6 Effective Yoga Postures To Maintain Your Bones Healthy

Aging is an inescapable process that affects the quality of one’s life to a great extent. Though one cannot prevent and thwart ageing, with simple lifestyle changes it is always possible to slow down the pace of ageing of cells and minimize the related damages it causes. Yoga is one such practice that helps stay fit and healthy as you age. Here we have summed up five asanas that help promote bone health. If you are nearing your 30s, then this is a must-read post for you. Check out to know how to maintain strong and healthy bones.
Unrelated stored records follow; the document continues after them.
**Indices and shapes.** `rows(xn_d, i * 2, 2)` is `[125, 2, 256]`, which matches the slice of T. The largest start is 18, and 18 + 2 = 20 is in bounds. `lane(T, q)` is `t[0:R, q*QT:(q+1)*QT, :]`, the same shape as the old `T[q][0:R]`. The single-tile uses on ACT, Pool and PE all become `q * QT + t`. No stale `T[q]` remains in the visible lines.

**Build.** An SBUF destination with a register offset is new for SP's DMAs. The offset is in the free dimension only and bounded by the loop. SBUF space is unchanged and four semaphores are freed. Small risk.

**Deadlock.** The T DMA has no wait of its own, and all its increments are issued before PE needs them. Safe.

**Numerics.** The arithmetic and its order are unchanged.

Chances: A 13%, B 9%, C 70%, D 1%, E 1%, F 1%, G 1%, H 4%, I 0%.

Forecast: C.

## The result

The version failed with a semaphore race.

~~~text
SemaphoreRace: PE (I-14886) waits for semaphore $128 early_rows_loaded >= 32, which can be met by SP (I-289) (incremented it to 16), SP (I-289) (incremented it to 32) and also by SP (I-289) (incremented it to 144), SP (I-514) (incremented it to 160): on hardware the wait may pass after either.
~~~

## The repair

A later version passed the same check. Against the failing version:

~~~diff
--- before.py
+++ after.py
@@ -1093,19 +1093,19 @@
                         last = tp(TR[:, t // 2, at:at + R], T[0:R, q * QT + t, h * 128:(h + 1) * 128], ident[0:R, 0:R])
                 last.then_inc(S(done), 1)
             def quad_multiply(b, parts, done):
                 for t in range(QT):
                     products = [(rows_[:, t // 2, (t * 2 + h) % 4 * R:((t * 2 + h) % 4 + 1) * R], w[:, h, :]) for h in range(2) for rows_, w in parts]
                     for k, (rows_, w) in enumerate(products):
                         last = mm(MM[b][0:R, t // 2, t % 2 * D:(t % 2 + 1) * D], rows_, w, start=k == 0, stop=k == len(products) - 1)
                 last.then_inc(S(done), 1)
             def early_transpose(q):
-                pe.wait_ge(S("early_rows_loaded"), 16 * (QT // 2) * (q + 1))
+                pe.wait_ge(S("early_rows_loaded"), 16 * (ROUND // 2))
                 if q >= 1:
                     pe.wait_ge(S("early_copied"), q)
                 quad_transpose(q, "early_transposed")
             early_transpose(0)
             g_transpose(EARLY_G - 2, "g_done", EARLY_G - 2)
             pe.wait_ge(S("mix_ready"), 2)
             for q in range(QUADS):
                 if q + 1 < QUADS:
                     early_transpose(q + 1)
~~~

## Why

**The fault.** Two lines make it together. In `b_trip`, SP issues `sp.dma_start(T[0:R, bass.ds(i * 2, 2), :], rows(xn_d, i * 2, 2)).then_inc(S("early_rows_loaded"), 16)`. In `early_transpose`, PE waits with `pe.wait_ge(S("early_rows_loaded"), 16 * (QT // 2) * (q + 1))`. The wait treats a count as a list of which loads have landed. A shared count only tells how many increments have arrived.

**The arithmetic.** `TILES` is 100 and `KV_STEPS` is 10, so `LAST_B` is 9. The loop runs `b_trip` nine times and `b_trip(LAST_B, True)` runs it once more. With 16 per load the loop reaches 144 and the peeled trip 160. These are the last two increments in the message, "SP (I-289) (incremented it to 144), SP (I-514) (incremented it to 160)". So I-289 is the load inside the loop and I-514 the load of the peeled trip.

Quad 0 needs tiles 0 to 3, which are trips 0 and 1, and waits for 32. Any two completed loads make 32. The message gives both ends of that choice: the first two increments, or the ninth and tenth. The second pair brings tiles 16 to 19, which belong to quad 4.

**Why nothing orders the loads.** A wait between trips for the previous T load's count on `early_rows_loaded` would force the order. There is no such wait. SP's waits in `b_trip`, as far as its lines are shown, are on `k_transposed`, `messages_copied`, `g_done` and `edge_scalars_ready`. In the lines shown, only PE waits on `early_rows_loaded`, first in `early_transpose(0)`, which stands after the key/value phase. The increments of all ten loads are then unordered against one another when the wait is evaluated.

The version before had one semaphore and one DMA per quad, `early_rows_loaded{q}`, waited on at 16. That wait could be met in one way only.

Effective Yoga Postures To Keep Your Bones Healthy

1. Triangle Pose

Stand erect with legs stretched out wide and extend your arms straight outward at shoulder level so that they are parallel to the floor. Squeeze your hip, firm your feet and start bending your torso towards your left feet so that your left palm is in touch with your left feet. Move your left feet outward to maintain balance. Keep the right arm stretched and gaze upward. Hold the posture for 3 to 5 seconds and repeat the same on the other side. This asana promotes spine and joint fitness.

2. Half Moon Pose

Start with mountain pose. Stretch your arms at shoulder level to form a T-shape with your body. Incline your feet towards left and bring your left arm downward by bending from your hips. As you shift your body weight towards your left feet, slowly lift your right feet off the ground and try to position it at right angles to your left feet and right arm. Hold the position for 3 seconds and switch sides. This asana reduces osteoporosis pain, strengthens spine and leg bones and improves posture and balance.

3. Locust Pose

Lie down on your abdomen with arms on your sides and legs placed together. Tighten your hips and slowly raise your legs, head and shoulders off the ground simultaneously. Engage your abdominal muscles and stretch your arms backward as you do the asana to gain better support. Balance your body on your tummy and stretch out as much as possible. Hold the position for a few seconds and relax. This asana strengthens the hips, spine and leg bones.

4. Sitting Twist

Sit on the floor comfortably with legs crossed. Twist your torso towards your left and turn your head left side as much as possible. Use your left hand to support the body as you twist your torso. Keep the hips firm against the ground and position your right hand on your left knees as you turn towards your left. Take a deep breath and switch sides. The asana improves the connective tissue framework, stimulates bone remodeling and improves mineral density.

Sitting Twist

5. Tree Pose

Stand straight and tall with arms along your sides. Fold your left knee and position your left feet on the inner side of your right thigh. Do not bend your right knee. Firm your right leg on the ground for better balance and raise your arms over your head to form the Namaste pose. Gaze forward and stretch your spine. Hold the position for 15 seconds and repeat the same with the other leg. This asana stretches the muscles, strengthens bones and joints and calms the mind at the same time.

6. Bridge Pose

Lie down on your back. Bend your knees while keeping your feet apart and flat on the ground. The feet should be placed hip width apart and close to the buttocks. Press your feet and upper arms on the ground and lift your hips towards the ceiling. Now, move the breastbone towards the chin while keeping the chin lifted slightly.  Allow your feet, arms and shoulders to support your weight. You can use your hands to support your back or place them sideways. Inhale when you go up, hold and exhale when you come down.